Моё поколение | страница 33




— Вот я и бабушка, — сказала она громко и полной грудью, на всю комнату вздохнула.


— Бабушка? — удивился Илюша. — Что ты говоришь, Геся?


— Бабушка, — кивнула Геся. — У нас в фельдшерской школе бабушками зовут тех, кто принимает ребят у рожениц. Сегодня первый раз самостоятельно принимала. Очень ответственно и после всего приятно очень.


— Ну, а внук какой? Здоровенький? — вмешалась Софья Моисеевна.


— Хороший. Девять с половиной фунтов. Волосатый — и вот такие щёки. Замечательный такой мужчина. Как я его взяла на руки да шлепнула, так он на всю палату закричал.


Софья Моисеевна огорчилась:


— Зачем же такого маленького шлепать? Что он — не успеет наполучать шлепков, когда вырастет? Разве это так уж надо, шлепать?
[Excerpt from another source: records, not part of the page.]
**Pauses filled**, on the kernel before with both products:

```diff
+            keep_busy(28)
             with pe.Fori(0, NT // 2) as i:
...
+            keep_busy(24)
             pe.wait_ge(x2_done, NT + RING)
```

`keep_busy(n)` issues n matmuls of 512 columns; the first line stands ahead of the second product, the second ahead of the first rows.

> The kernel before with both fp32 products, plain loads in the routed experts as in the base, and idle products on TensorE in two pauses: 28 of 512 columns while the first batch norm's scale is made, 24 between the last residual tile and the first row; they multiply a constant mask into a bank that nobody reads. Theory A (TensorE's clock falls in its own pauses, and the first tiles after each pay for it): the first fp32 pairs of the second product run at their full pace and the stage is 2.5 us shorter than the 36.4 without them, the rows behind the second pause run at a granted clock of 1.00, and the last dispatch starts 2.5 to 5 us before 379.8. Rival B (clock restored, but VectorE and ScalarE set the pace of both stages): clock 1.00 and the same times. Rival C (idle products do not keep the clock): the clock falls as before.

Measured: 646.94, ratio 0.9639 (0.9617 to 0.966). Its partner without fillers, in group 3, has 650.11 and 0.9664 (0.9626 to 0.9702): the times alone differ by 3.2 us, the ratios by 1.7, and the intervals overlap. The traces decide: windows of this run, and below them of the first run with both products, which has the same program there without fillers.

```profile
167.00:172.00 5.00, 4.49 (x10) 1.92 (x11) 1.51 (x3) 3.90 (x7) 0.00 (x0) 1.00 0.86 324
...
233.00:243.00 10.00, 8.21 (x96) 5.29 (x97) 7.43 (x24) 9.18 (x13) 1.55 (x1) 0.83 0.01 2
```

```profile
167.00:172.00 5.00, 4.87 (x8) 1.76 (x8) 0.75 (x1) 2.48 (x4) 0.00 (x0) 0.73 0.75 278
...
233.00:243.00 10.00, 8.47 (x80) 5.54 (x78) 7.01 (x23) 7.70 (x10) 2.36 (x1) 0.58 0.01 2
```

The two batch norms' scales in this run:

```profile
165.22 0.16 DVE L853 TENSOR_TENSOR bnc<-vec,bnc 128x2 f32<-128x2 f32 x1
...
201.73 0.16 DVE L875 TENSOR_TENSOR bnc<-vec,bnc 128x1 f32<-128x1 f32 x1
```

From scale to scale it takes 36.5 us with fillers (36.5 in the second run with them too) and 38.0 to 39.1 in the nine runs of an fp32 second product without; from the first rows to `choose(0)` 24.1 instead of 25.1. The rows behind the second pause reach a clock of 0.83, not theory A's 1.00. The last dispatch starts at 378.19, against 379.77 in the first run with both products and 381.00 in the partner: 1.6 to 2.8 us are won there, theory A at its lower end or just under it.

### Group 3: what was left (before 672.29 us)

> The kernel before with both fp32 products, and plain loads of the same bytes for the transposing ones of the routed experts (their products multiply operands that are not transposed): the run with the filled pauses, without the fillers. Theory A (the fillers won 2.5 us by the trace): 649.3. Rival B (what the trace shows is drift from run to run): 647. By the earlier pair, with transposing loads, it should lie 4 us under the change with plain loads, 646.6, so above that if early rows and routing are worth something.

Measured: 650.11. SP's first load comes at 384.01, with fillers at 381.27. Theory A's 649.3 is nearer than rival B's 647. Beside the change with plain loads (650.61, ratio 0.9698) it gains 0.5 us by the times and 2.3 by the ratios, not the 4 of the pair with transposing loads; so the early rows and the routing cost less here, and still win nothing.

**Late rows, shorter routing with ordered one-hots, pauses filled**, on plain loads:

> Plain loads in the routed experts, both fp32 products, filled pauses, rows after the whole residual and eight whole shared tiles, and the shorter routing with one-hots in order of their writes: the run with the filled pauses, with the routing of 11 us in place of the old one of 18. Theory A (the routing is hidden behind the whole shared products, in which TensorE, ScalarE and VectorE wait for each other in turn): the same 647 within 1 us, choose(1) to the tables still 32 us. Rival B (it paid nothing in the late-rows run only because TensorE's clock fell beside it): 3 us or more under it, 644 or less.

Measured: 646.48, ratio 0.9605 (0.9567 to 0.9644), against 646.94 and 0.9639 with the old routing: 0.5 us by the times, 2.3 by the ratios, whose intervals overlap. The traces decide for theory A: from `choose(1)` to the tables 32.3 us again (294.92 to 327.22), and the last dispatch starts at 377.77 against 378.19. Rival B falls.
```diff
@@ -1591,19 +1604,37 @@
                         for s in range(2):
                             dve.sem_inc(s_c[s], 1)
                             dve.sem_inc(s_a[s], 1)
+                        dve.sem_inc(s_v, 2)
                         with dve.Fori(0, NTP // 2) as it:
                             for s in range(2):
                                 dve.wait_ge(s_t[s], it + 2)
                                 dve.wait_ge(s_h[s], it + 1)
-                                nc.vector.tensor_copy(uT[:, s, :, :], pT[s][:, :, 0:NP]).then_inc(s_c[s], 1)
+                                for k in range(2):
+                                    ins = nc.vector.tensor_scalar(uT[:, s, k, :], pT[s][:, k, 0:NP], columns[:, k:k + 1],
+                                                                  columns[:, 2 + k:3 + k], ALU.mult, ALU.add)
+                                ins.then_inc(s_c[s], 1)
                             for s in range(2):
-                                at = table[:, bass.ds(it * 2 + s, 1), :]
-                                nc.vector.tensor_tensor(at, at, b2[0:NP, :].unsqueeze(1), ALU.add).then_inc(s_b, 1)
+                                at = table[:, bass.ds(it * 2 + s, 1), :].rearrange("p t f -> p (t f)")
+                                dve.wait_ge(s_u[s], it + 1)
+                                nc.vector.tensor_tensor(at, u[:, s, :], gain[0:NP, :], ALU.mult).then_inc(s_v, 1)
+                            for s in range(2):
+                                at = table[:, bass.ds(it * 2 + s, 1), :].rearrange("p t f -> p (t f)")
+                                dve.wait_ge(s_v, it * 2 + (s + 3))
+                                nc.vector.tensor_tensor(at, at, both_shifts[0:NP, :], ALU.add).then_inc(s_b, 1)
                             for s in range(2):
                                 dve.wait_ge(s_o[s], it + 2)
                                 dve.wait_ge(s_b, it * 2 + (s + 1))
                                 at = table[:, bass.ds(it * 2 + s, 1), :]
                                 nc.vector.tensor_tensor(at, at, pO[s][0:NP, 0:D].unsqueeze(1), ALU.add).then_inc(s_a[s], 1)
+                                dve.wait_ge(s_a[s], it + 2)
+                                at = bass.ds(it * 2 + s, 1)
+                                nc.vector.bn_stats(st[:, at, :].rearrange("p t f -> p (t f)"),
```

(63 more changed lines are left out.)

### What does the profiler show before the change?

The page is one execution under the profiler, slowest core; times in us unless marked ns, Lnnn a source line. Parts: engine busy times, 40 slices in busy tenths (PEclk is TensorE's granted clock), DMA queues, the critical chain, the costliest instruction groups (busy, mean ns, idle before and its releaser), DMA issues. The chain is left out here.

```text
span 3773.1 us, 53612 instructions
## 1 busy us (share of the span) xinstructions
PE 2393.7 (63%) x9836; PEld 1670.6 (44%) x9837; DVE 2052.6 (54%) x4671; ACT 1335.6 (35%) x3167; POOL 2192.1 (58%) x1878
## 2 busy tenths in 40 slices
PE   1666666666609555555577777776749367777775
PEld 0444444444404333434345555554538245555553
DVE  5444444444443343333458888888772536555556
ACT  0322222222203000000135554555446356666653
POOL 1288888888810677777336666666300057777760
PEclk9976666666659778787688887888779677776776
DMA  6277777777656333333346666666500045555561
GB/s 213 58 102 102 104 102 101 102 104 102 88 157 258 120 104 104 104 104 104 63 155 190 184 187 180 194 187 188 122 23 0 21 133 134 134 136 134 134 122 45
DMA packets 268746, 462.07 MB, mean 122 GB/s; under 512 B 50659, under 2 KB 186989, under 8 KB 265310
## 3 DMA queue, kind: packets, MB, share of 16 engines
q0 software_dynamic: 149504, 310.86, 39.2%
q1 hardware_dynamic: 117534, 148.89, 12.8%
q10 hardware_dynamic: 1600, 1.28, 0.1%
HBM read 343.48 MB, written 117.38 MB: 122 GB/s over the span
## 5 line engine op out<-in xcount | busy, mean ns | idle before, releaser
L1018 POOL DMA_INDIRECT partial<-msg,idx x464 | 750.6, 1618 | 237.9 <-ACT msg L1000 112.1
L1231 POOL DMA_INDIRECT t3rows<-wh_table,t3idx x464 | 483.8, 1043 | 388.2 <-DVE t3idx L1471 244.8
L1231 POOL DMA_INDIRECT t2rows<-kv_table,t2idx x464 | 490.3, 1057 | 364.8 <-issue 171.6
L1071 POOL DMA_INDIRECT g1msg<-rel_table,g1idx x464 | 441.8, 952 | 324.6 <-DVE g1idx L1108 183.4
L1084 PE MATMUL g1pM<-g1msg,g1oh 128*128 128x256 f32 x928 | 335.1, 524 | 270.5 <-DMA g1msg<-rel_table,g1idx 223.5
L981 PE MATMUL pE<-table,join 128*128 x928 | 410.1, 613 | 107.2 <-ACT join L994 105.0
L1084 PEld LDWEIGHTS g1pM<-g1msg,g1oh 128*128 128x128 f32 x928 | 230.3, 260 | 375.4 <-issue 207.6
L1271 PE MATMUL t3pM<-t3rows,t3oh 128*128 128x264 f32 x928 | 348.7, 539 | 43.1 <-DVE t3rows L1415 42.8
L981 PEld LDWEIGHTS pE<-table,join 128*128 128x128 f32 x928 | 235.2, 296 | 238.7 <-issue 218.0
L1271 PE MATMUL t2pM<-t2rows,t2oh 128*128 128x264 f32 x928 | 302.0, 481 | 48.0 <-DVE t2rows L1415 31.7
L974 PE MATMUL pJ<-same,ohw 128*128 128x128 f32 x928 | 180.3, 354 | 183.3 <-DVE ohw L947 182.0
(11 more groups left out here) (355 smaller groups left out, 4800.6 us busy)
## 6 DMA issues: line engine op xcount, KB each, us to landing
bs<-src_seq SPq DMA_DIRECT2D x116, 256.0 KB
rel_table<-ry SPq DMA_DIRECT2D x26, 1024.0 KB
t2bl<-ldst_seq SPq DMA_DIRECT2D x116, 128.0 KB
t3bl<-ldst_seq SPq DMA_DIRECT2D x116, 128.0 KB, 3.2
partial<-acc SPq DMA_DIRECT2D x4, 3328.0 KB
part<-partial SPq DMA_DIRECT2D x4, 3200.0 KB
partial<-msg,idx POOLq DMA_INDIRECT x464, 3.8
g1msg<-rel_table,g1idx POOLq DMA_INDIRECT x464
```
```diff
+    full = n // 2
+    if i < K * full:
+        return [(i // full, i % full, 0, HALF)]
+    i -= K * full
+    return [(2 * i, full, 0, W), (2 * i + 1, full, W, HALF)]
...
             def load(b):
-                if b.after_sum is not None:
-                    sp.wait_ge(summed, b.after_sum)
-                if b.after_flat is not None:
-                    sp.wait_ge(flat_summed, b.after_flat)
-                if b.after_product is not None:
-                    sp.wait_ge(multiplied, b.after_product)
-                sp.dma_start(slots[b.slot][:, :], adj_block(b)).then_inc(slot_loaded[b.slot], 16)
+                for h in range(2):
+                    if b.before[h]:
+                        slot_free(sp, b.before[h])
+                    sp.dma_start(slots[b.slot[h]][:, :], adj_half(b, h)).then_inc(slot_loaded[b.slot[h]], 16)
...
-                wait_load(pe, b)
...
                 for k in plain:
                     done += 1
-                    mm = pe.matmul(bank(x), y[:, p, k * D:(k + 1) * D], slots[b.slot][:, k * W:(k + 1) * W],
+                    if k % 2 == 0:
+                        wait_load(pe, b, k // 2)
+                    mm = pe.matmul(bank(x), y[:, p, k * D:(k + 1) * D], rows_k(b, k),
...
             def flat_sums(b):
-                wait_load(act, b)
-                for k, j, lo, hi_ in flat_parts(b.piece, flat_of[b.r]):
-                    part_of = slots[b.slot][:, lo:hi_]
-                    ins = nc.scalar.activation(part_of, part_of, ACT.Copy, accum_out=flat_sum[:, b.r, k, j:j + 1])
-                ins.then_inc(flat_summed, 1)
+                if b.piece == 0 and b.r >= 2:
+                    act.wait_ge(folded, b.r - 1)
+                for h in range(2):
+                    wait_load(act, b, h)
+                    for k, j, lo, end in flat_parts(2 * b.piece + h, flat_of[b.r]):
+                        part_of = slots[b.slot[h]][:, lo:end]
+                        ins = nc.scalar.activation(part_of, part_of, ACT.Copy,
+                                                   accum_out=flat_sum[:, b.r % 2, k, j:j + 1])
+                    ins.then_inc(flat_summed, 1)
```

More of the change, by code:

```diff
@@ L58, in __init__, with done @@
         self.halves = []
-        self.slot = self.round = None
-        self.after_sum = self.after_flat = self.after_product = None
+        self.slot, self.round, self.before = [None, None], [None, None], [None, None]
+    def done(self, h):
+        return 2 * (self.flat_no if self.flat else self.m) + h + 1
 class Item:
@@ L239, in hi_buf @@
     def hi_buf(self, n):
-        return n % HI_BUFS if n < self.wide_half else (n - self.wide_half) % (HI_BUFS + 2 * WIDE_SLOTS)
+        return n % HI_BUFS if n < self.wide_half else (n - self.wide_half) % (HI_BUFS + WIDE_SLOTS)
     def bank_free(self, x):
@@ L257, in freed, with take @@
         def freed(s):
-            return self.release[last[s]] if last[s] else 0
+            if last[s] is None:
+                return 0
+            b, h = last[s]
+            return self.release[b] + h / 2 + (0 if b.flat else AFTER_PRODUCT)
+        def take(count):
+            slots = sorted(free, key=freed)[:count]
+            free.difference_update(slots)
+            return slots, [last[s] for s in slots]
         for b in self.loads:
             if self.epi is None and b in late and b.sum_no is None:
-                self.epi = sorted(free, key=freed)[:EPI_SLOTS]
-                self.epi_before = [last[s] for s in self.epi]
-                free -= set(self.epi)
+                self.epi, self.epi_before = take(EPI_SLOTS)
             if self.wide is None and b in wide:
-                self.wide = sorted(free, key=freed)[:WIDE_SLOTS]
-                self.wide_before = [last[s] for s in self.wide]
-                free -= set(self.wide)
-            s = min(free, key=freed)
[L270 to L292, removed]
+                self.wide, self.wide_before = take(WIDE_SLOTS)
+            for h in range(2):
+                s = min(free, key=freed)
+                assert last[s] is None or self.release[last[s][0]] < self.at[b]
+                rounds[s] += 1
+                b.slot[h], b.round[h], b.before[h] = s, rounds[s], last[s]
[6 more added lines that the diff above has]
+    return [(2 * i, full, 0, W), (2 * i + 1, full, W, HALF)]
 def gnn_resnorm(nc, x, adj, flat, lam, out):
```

— Надо, мама, надо, чтобы дыхание открыть. Шлепнешь, он закричит — и, значит, жить начал. А в общем, хотя и знаешь, что надо, а вот жалко шлепать.


— Жалко? — переспросил Рыбаков.


— Жалко.


— А вы всё-таки, несмотря на эту самую жалость?…


Рыбаков вопросительно посмотрел на девушку. Геся порывисто обернулась:


— Да, конечно. А как же иначе.


Потом повернулась к матери:


— Есть хочется очень.


Рыбаков не спускал глаз с бабушки. Было этой бабушке лет двадцать, может быть, двадцать один — не больше. Смуглое лицо её очерчивалось резко. Всё в нём — и крепкий прямой нос, и крутой изгиб бровей, и широкий лоб, обведенный гладкими, иссиня-черными волосами, — всё было крупно, но соразмерно, в твердых, законченных линиях.


Рыбаков долго косил глазами в Гесину сторону, морща жидкие брови, будто обдумывая что-то важное и трудное, но, когда Геся спустя минут десять вышла в кухню, забрав посуду, он только сказал уважительно, почти с завистью:


— Красивая у тебя сестра, Илья.


Потом доверительно подвинулся к Илюше и попросил тихо:


— Дай-ка тетрадь.


Илюша сунул руку за пазуху, но тетради не достал.


— Завтра отдам, — сказал он скороговоркой. — Сегодня впишу кое-что.


— Новое?


— Новое.


— Ну-ну, валяй.


Рыбаков собрался уходить. Илюша проводил его в кухню, а оттуда в сени. На пороге темных холодных сеней зажег спичку, чтобы посветить гостю. Холодный ветер побежал по ногам, громыхнул дверью и задул спичку. Илюша зажег новую. Рыбаков стоял рядом и о чем-то думал, глядя на темную заиндевевшую стену.


— Ты что? — спросил Илюша.


Рыбаков почесал переносицу.


— Вот прибавь к твоим крупинкам житейской мудрости: «Чтобы человек начал жить, шлепни его по… ну, скажем, по затылку».


Спичка догорела и обожгла Илюше пальцы.


— Прощевай, — сказал Рыбаков и ушел во тьму.